INSTRUCTIONS TO FOLLOW:
The whole listing should be retyped exactly as it appears.

>>>>>

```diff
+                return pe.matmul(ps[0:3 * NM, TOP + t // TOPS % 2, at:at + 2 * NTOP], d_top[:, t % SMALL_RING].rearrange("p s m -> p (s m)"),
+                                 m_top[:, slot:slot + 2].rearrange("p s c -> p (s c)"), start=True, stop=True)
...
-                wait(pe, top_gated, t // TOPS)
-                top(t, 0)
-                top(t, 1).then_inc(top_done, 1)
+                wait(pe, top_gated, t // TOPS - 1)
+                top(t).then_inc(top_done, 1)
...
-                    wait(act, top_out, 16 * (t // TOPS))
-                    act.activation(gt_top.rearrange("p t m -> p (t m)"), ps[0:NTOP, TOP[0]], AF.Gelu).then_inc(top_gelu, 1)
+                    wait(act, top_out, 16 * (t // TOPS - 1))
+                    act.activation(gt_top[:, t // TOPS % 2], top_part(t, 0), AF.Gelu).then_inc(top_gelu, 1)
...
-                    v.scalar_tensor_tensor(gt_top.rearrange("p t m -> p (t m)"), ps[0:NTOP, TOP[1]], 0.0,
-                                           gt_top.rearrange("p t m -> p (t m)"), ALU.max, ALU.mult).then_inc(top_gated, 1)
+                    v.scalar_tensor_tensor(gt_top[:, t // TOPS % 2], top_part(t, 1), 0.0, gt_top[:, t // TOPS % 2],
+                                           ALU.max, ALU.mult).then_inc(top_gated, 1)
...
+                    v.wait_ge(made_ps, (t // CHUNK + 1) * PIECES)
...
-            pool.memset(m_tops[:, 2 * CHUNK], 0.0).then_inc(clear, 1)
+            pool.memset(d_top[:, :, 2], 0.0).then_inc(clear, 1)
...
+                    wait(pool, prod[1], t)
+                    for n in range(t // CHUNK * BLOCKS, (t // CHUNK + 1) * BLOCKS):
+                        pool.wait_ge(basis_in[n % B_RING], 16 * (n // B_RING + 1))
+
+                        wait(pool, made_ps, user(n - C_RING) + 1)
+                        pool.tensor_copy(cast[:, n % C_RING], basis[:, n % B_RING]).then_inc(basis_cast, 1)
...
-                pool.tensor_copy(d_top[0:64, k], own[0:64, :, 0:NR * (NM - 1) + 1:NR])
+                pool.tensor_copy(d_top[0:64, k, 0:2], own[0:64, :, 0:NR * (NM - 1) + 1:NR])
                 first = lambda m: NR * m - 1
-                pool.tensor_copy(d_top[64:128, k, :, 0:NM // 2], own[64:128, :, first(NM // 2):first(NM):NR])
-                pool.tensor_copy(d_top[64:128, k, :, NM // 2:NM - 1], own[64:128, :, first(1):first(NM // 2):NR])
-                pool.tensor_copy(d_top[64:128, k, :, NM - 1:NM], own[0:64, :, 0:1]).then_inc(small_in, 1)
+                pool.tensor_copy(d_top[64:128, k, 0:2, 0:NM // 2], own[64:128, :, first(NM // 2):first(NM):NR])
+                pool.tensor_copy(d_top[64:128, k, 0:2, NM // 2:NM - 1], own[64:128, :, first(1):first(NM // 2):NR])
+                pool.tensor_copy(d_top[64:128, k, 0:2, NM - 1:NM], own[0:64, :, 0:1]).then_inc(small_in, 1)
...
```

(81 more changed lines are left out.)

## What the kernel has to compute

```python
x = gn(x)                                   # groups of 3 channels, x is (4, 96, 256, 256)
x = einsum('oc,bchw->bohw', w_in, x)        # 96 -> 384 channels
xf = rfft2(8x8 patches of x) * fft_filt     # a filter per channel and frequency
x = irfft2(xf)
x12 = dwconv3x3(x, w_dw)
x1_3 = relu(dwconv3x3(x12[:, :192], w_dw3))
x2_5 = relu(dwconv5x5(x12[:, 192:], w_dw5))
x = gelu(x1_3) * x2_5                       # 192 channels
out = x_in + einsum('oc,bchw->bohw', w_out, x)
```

<<<<<

TASK ANSWER:
```diff
+                return pe.matmul(ps[0:3 * NM, TOP + t // TOPS % 2, at:at + 2 * NTOP], d_top[:, t % SMALL_RING].rearrange("p s m -> p (s m)"),
+                                 m_top[:, slot:slot + 2].rearrange("p s c -> p (s c)"), start=True, stop=True)
...
-                wait(pe, top_gated, t // TOPS)
-                top(t, 0)
-                top(t, 1).then_inc(top_done, 1)
+                wait(pe, top_gated, t // TOPS - 1)
+                top(t).then_inc(top_done, 1)
...
-                    wait(act, top_out, 16 * (t // TOPS))
-                    act.activation(gt_top.rearrange("p t m -> p (t m)"), ps[0:NTOP, TOP[0]], AF.Gelu).then_inc(top_gelu, 1)
+                    wait(act, top_out, 16 * (t // TOPS - 1))
+                    act.activation(gt_top[:, t // TOPS % 2], top_part(t, 0), AF.Gelu).then_inc(top_gelu, 1)
...
-                    v.scalar_tensor_tensor(gt_top.rearrange("p t m -> p (t m)"), ps[0:NTOP, TOP[1]], 0.0,
-                                           gt_top.rearrange("p t m -> p (t m)"), ALU.max, ALU.mult).then_inc(top_gated, 1)
+                    v.scalar_tensor_tensor(gt_top[:, t // TOPS % 2], top_part(t, 1), 0.0, gt_top[:, t // TOPS % 2],
+                                           ALU.max, ALU.mult).then_inc(top_gated, 1)
...
+                    v.wait_ge(made_ps, (t // CHUNK + 1) * PIECES)
...
-            pool.memset(m_tops[:, 2 * CHUNK], 0.0).then_inc(clear, 1)
+            pool.memset(d_top[:, :, 2], 0.0).then_inc(clear, 1)
...
+                    wait(pool, prod[1], t)
+                    for n in range(t // CHUNK * BLOCKS, (t // CHUNK + 1) * BLOCKS):
+                        pool.wait_ge(basis_in[n % B_RING], 16 * (n // B_RING + 1))
+
+                        wait(pool, made_ps, user(n - C_RING) + 1)
+                        pool.tensor_copy(cast[:, n % C_RING], basis[:, n % B_RING]).then_inc(basis_cast, 1)
...
-                pool.tensor_copy(d_top[0:64, k], own[0:64, :, 0:NR * (NM - 1) + 1:NR])
+                pool.tensor_copy(d_top[0:64, k, 0:2], own[0:64, :, 0:NR * (NM - 1) + 1:NR])
                 first = lambda m: NR * m - 1
-                pool.tensor_copy(d_top[64:128, k, :, 0:NM // 2], own[64:128, :, first(NM // 2):first(NM):NR])
-                pool.tensor_copy(d_top[64:128, k, :, NM // 2:NM - 1], own[64:128, :, first(1):first(NM // 2):NR])
-                pool.tensor_copy(d_top[64:128, k, :, NM - 1:NM], own[0:64, :, 0:1]).then_inc(small_in, 1)
+                pool.tensor_copy(d_top[64:128, k, 0:2, 0:NM // 2], own[64:128, :, first(NM // 2):first(NM):NR])
+                pool.tensor_copy(d_top[64:128, k, 0:2, NM // 2:NM - 1], own[64:128, :, first(1):first(NM // 2):NR])
+                pool.tensor_copy(d_top[64:128, k, 0:2, NM - 1:NM], own[0:64, :, 0:1]).then_inc(small_in, 1)
...
```

(81 more changed lines are left out.)

## What the kernel has to compute

```python
x = gn(x)                                   # groups of 3 channels, x is (4, 96, 256, 256)
x = einsum('oc,bchw->bohw', w_in, x)        # 96 -> 384 channels
xf = rfft2(8x8 patches of x) * fft_filt     # a filter per channel and frequency
x = irfft2(xf)
x12 = dwconv3x3(x, w_dw)
x1_3 = relu(dwconv3x3(x12[:, :192], w_dw3))
x2_5 = relu(dwconv5x5(x12[:, 192:], w_dw5))
x = gelu(x1_3) * x2_5                       # 192 channels
out = x_in + einsum('oc,bchw->bohw', w_out, x)
```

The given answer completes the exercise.